Выбрать главу

— Откуда тебе это известно?

— Я же знаю тебя. Знаю также, что в здравом рассудке, трезвый или даже пьяный, ты никогда не смог бы совершить убийство. А еще я знаю, что если бы тебе вдруг стало известно, что ты сошел с ума и совершил убийство в состоянии безумия, ты не смог бы свободно ходить по улицам, просто жить, постоянно испытывая страх, что вдруг это повторится снова.

— Да, я считаю, что ты прав. Но — черт возьми! — я все равно не хочу подвергаться ни психоанализу, ни гипнозу! Это неправда, что амнезия отступает или медленно, постепенно, или сразу, вдруг!

— Почти всегда так, и особенно если исчезают причины, ее вызвавшие. Послушай, Род, разреши мне сказать тебе: ты ее не убивал. Я абсолютно уверен.

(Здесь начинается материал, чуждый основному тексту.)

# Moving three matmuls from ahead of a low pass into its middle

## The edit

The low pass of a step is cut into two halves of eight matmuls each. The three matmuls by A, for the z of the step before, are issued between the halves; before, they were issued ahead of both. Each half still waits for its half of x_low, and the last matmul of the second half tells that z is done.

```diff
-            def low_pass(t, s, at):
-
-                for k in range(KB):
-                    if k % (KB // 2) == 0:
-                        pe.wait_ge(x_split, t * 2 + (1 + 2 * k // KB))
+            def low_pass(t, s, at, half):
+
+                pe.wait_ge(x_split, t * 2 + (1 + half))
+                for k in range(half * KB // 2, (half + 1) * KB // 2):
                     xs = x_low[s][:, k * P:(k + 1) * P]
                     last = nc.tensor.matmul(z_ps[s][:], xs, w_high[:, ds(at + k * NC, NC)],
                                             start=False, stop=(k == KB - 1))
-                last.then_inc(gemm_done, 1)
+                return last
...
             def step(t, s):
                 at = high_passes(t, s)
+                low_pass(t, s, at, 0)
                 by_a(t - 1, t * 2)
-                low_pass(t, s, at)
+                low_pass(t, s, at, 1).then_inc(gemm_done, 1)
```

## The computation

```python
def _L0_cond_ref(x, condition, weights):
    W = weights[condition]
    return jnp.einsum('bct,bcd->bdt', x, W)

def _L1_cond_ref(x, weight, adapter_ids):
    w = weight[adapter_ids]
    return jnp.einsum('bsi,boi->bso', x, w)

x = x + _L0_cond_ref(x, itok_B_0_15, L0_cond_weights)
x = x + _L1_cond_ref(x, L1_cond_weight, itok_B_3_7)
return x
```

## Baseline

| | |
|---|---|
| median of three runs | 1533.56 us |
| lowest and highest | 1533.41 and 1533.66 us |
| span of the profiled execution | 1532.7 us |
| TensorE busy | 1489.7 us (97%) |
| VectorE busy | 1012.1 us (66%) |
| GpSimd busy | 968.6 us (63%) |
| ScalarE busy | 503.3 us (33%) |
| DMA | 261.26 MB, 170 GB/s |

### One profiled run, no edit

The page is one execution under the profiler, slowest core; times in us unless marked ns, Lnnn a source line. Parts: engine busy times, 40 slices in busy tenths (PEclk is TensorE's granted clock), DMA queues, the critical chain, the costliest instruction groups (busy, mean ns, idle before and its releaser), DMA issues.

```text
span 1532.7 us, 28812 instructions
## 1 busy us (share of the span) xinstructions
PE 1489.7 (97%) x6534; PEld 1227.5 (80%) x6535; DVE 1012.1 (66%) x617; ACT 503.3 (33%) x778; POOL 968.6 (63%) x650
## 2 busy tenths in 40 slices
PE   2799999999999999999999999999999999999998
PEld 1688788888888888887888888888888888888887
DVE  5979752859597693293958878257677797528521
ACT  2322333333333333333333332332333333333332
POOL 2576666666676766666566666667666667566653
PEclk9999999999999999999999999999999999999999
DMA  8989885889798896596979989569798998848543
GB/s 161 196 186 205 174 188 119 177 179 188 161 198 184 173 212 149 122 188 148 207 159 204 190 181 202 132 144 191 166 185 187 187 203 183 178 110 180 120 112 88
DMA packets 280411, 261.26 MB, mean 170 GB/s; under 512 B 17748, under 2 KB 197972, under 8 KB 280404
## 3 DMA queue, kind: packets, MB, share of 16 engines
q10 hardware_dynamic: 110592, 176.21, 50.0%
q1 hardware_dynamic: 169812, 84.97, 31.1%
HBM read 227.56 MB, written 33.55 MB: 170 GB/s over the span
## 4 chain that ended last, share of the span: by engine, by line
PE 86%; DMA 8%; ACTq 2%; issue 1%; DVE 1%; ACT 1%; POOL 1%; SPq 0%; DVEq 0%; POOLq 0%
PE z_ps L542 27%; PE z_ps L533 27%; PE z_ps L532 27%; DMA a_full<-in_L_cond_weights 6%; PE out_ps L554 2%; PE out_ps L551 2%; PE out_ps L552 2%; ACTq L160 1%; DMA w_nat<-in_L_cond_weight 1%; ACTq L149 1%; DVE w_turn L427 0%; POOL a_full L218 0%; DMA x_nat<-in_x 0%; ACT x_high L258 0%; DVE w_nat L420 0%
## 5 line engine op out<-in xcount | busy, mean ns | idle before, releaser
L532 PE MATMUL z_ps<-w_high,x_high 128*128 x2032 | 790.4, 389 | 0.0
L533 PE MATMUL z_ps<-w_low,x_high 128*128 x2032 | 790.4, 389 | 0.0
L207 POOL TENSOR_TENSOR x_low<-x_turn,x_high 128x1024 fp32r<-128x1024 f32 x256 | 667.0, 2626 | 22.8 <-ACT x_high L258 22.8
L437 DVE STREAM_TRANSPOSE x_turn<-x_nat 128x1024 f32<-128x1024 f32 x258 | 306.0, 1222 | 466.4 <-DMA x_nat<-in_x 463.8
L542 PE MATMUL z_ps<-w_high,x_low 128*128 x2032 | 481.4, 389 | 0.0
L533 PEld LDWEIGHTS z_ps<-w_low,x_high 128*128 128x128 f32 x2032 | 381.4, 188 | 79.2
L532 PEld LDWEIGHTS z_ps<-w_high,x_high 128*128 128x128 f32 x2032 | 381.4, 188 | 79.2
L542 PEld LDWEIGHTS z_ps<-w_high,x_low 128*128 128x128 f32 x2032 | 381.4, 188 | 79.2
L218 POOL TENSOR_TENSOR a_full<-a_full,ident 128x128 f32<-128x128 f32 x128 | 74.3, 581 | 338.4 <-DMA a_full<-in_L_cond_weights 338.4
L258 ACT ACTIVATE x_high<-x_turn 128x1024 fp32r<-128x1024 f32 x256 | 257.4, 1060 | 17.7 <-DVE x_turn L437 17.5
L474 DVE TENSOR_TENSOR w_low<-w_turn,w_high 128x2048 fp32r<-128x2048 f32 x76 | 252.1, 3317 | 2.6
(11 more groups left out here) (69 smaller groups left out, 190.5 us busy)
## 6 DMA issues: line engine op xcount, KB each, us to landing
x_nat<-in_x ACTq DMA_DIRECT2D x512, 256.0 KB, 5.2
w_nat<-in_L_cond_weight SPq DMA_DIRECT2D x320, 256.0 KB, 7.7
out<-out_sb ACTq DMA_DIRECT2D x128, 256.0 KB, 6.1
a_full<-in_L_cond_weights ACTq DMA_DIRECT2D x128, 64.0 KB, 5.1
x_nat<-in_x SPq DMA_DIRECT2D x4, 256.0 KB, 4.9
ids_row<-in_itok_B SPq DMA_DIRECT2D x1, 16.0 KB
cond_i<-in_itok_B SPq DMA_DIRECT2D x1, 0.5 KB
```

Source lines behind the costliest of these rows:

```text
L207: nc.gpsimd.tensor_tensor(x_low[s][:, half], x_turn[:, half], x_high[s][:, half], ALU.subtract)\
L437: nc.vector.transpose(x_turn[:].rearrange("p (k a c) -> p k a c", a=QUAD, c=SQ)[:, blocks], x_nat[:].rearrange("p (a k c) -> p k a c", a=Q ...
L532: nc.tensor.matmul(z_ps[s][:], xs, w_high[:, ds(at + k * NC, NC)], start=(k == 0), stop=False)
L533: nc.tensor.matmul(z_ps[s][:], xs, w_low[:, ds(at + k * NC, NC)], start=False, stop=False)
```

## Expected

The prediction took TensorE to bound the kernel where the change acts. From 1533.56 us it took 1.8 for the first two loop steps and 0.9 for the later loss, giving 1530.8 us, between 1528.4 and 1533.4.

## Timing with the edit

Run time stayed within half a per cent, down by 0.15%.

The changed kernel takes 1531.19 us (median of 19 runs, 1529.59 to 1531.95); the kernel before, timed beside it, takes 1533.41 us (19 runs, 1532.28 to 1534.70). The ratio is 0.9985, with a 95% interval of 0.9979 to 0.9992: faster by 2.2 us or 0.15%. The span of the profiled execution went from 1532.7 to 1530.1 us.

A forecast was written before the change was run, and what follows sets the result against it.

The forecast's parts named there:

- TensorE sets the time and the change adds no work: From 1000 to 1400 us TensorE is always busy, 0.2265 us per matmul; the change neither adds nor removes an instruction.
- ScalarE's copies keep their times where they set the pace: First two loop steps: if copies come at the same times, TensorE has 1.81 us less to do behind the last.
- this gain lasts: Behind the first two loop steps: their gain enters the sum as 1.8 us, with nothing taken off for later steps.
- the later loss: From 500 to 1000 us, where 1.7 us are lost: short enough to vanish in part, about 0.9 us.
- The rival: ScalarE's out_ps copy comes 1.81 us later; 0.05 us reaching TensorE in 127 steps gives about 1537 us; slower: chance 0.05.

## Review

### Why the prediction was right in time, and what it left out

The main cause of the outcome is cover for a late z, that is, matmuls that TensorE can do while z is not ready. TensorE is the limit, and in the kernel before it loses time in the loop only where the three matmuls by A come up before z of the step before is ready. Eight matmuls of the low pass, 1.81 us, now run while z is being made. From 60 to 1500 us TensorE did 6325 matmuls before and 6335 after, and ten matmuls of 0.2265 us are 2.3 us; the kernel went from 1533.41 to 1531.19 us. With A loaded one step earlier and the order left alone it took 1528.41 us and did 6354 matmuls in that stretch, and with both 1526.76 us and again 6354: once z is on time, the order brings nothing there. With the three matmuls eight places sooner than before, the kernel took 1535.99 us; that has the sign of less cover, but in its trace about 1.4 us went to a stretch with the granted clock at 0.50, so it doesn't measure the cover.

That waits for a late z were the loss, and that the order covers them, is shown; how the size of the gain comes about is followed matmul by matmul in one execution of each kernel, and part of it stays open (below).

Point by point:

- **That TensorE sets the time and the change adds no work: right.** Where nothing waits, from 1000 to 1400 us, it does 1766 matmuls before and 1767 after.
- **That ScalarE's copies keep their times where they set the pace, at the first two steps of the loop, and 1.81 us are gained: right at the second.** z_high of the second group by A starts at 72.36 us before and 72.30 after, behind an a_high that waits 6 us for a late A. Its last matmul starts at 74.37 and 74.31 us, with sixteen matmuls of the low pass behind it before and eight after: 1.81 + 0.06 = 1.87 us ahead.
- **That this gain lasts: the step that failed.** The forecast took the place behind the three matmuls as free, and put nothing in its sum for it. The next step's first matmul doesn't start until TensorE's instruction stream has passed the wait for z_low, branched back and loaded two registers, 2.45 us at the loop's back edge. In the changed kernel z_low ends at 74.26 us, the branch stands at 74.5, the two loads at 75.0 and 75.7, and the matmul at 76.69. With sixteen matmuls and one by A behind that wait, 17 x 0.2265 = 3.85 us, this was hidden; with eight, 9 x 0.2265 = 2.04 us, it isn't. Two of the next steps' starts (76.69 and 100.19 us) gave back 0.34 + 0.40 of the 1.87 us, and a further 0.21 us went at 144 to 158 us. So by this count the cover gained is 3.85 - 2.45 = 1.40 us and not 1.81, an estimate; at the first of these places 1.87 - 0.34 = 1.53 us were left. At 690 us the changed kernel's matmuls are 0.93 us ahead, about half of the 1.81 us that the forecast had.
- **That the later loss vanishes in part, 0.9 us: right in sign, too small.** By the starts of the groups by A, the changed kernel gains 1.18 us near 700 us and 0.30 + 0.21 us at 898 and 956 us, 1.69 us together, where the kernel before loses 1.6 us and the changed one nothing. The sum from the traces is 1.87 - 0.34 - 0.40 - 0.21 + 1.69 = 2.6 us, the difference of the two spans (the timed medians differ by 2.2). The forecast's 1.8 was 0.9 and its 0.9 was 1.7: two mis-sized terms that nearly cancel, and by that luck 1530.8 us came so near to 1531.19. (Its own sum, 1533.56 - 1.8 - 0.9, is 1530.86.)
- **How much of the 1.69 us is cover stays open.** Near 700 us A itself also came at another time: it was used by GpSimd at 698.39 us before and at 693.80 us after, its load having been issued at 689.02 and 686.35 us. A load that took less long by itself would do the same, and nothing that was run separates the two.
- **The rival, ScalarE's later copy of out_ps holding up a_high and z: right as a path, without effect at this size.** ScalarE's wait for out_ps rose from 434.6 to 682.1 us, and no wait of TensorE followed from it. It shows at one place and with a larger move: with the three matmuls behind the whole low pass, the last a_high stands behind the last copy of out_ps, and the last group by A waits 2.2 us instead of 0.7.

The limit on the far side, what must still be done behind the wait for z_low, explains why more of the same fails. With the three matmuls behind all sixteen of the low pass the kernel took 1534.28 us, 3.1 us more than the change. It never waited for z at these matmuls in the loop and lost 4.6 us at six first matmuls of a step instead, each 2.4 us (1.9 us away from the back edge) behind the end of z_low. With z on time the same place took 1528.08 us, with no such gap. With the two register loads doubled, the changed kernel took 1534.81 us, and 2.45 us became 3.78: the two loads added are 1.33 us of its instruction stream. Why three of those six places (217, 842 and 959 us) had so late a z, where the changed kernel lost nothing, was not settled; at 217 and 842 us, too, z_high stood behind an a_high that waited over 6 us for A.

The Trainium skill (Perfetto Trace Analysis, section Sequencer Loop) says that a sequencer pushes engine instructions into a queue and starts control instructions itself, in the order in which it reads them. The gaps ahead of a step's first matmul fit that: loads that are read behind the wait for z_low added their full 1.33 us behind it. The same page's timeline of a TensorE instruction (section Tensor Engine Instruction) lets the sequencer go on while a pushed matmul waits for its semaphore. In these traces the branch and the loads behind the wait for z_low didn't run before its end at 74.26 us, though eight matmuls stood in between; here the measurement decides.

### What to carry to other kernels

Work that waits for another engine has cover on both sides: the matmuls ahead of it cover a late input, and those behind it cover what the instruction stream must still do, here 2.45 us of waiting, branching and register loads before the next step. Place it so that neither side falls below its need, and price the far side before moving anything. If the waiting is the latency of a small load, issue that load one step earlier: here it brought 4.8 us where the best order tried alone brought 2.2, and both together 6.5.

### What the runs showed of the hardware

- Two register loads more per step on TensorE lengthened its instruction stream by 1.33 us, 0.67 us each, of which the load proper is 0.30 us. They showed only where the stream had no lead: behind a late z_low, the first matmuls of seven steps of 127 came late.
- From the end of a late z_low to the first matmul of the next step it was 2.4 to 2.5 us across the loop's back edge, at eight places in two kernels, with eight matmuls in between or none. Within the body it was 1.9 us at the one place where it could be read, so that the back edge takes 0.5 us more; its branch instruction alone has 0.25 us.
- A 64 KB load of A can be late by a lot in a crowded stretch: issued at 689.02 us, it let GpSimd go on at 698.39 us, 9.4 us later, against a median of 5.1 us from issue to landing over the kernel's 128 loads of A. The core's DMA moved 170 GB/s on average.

— Как же ты можешь быть уверен в этом?

— По тем же мотивам, что убедили полицию. К этому надо прибавить и тот факт, что я хорошо знаю тебя и неплохо знаком с основами психологии. Я ни в коем случае не могу тебя представить в роли сознательного и хладнокровного убийцы-психопата.

— Почему?

— Ты был пьян, — сказал Редик, вытаскивая из кармана трубку и мешочек с табаком. — Ты был сильно пьян, потому что на следующий день должен был состояться ваш развод с Робин. Не будь этого, ты бы так не напился. И никто не сможет никакими силами убедить меня, что на почве этого опьянения, связанного, между прочим, с Робин, и уж никоим образом с твоей бабушкой, у тебя вдруг возникла мысль убить старушку, неважно, сознательно или в припадке психопатии.

— Представь себе, Пит, я предполагал, что должна быть всему этому какая-то причина. Знаешь, у меня вдруг появилась смутная догадка — не знаю, правильная она или нет, — что бабушка была как-то причастна к нашему разводу с Робин. Очень даже возможно, что я считал бабушку первопричиной нашего разлада. Ведь паранойя порождает в людях безумные идеи такого рода.

— Но ты же не параноик! И надо тебе сказать, друг мой, что эта болезнь не поражает людей внезапно, а я, уверяю тебя, заметил бы ее признаки, если бы таковые имелись… Можно сказать, что ты был человеком довольно раздражительным, и к этому я бы добавил, в какой-то степени даже излишне нервным, но ни в коем случае не параноиком, черт подери!.. Знаешь, Род… давай предположим следующее: ты был мертвецки пьян и тебя внезапно, вдруг осенила безумная идея. Допускаю это как весьма малую вероятность. Допускаю также, что могла существовать вероятность, но только одна на тысячу, что ты направился в дом бабушки и убил ее выстрелом из пистолета. Но я никак не могу допустить существование другой вероятности — даже одной на миллион, — что уже после содеянного ты мог бы так тщательно замести все следы и позаботиться обо всех деталях, вплоть до мелочей, дабы все действительно походило на дело рук профессионального убийцы: срезал решетку с внешней стороны окна, вскрыл сейф и забрал оттуда деньги, затем… эти деньги и орудие преступления унес с собой, спрятал их где-то так хорошо, что полиция до сих пор не может их отыскать. А потом… снова вернулся в дом, сделал вид, что видишь труп впервые, и позвонил в полицию… Ха! Поверь, Род, все это слишком невероятно и нелепо. И не надо забывать, что все это время ты был смертельно пьян. Да, принимая во внимание все сказанное, действительно многое выглядело весьма нелепо.

Пит немного помолчал, зажег трубку, потухшую за время его продолжительного монолога, помахал спичкой, чтобы погасить пламя, и выкинул ее в открытое окно, но промахнулся, и спичка упала на пол.

— Все истории, публикуемые в газетах, допускают, как правило, какую-нибудь, пусть даже самую крошечную неточность или ошибку. А что об этом знает читатель, в данном случае я? Только то, что напечатано в газете. Так об ошибке он или я может просто никогда не узнать… Поэтому, Род, давай искать ошибку вместе… Ты не возражаешь, если, анализируя твою ситуацию, я время от времени буду задавать тебе вопросы?

— Давай.

— Давай постараемся, Род, восстановить все с самого начала. В хронологическом порядке. Расскажи, что ты помнишь.

— Я стоял с телефонной трубкой в руке в хорошо освещенном помещении и, видимо, пытался говорить по телефону. Помню, что кто-то спросил, как меня зовут, а я пытался ответить на этот вопрос. Но у меня ничего не получалось. Помню, что я чувствовал себя полным идиотом, поскольку никак не мог вспомнить свое имя, как ни старался. Понимал, что я здорово пьян. Но потрясение от того, что я не в состоянии вспомнить свое собственное имя… пожалуй, это именно то, что мне запомнилось первым.